INSOLITE : un prophète révèle la date de la fin du monde et construit 8 grandes arches

Une scène pour le moins inhabituelle attire depuis plusieurs jours l’attention des habitants du village d’Akropong, dans la région orientale du Ghana, et fait grand bruit sur les réseaux sociaux.

Un homme, présenté comme prophète ou voyant par ses fidèles, affirme que le monde prendra fin le 25 décembre 2025, englouti par un « grand déluge ». Pour se préparer à ce cataclysme annoncé, il a entrepris la construction de huit arches en bois, à l’image de l’arche de Noé décrite dans les textes bibliques.

Un prophète très sûr de sa prédiction

L’homme en question, Ebo Noah, dit avoir reçu la révélation divine lors d’une vision nocturne. Selon ses propres déclarations, « un matin, avant la fin de l’année 2025, l’humanité sera frappée par un déluge sans précédent, et seuls ceux qui se trouveront dans ses arches survivront ».

Vêtu d’une tunique blanche lors de ses apparitions publiques, Ebo Noah réunit chaque jour un nombre croissant de curieux, de croyants mais aussi de sceptiques.

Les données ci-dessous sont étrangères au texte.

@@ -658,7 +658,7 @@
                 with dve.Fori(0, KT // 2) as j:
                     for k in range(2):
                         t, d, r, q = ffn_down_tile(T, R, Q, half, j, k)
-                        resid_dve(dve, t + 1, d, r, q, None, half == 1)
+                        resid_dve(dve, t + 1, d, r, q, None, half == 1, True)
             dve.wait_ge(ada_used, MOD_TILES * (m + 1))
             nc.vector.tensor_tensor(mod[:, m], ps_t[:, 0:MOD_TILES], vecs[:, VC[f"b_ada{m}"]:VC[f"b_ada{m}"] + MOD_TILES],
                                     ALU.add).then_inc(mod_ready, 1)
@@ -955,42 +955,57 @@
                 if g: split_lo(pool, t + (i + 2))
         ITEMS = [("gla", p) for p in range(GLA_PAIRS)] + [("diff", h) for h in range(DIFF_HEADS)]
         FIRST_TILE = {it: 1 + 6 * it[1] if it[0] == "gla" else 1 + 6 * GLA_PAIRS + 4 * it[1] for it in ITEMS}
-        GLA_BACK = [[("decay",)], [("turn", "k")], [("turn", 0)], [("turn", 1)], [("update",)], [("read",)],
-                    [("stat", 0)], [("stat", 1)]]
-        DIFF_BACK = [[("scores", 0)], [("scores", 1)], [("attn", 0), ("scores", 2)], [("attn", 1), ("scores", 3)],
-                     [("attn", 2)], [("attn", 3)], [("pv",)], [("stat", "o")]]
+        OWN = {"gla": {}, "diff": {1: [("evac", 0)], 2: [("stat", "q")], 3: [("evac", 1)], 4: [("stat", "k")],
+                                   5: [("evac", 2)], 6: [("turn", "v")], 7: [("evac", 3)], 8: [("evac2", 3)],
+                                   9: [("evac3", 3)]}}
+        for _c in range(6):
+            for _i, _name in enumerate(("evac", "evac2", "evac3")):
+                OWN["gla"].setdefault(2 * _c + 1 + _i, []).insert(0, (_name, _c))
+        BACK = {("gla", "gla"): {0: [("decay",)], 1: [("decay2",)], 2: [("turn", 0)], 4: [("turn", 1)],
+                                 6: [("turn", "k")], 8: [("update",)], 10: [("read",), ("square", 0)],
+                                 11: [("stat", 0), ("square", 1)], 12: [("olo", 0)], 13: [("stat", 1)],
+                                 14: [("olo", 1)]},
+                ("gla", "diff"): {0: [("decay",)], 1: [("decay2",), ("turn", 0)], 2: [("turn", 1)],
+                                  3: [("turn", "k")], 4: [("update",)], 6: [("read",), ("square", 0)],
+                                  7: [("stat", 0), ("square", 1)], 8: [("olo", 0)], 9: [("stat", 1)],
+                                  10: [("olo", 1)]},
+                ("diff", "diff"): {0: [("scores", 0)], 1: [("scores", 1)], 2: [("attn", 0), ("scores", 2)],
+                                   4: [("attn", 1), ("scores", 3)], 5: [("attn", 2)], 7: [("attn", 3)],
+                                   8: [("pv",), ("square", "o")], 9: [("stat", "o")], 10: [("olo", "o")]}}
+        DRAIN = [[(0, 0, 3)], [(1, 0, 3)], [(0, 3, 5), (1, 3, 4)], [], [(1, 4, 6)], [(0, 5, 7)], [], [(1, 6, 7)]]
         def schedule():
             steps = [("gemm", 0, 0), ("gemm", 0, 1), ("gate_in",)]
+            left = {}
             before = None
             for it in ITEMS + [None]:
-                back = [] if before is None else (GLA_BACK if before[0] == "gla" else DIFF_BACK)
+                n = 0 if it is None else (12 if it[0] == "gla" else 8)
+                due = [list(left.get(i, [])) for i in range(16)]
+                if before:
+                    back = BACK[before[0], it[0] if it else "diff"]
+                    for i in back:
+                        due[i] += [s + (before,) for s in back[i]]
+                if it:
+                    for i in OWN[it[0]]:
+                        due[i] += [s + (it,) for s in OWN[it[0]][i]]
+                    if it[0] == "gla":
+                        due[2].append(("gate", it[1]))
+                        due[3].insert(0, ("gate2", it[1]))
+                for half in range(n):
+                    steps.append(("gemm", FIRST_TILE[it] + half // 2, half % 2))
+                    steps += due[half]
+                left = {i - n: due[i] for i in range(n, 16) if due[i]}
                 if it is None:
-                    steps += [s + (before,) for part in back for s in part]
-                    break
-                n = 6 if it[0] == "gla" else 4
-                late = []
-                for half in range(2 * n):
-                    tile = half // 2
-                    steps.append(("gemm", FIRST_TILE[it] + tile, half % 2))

Certains villageois affirment que cette prophétie circule déjà depuis plusieurs semaines sur WhatsApp et TikTok, alimentant inquiétudes et théories dans la région.

Huit arches en construction : un projet titanesque

Sur un vaste terrain situé en périphérie du village, les journalistes ont pu observer huit structures massives en bois, encore inachevées mais déjà imposantes. Selon les proches du prophète, chacune de ces arches serait capable d’accueillir « au moins une centaine de personnes ».

Ebo Noah supervise personnellement les travaux, auxquels participent une vingtaine de jeunes volontaires convaincus de la véracité de sa prophétie. « Quand l’eau viendra, vous comprendrez », déclare-t-il devant les caméras de plusieurs médias locaux.

Des images largement relayées sur les réseaux sociaux montrent le prophète travaillant nuit et jour, souvent à mains nues, martelant, clouant et dirigeant l’équipe avec une détermination sans faille.

Réactions partagées dans le village et au-delà

La prophétie d’Ebo Noah suscite un mélange de scepticisme, d’inquiétude et d’amusement dans l’opinion publique ghanéenne et africaine.

  • Pour certains habitants, l’homme est un « visionnaire » envoyé pour avertir le monde.
  • Pour d’autres, il s’agit d’un charlatan profitant de la crédulité de ses fidèles.
  • Quelques ONG locales évoquent même un risque de manipulation psychologique ou d’endangerment collectif, surtout si certaines familles vendent leurs biens pour financer les constructions.

Des sources médiatiques ghanéennes rapportent aussi que des autorités locales auraient tenté de le convoquer, sans succès, afin de vérifier la légalité du chantier et d’évaluer les risques pour la population.

Les autorités religieuses se distancent

Les principales Églises du Ghana — catholique, pentecôtiste et évangélique — ont pris publiquement leurs distances. Plusieurs porte-paroles ont rappelé que la Bible elle-même affirme que personne ne connaît le jour ni l’heure de la fin du monde.

Un pasteur d’Accra cité par les radios locales estime que « ces déclarations sensationnalistes risquent de semer la panique inutilement ».

Entre phénomène social et buzz numérique

Comme souvent dans ce type d’affaire, les réseaux sociaux jouent un rôle central dans la propagation du phénomène. Sur TikTok, des vidéos de l’arche cumulative dépassent déjà plusieurs centaines de milliers de vues, tandis que des débats animés opposent croyants et sceptiques.

Certains internautes comparent Ebo Noah à d’autres figures ayant prédit la fin du monde par le passé — aucune ne s’étant réalisée — tandis que d’autres y voient un acte désespéré face aux crises climatiques qui frappent le monde.

Que penser de cette prophétie ?

Jusqu’à présent, aucune preuve scientifique ou météorologique ne permet d’étayer l’annonce d’un déluge global dans les prochains mois. Les experts interrogés rappellent que les prédictions apocalyptiques ressurgissent régulièrement dans différentes régions du monde, souvent dans des contextes de crise sociale, économique ou psychologique.

Si le phénomène intrigue, les observateurs appellent à la prudence, estimant qu’il pourrait évoluer vers un mouvement sectaire si les autorités ne surveillent pas son évolution.

Une histoire qui fascine et interroge

En attendant, à Akropong, la construction des huit arches se poursuit sans relâche. Pour Ebo Noah, il n’y a aucun doute : « Je fais ce que Dieu m’a ordonné. Ceux qui croient seront sauvés. »
Pour le reste du Ghana et du monde, cette affaire reste pour l’instant un mélange de curiosité, de controverse… et de mystère.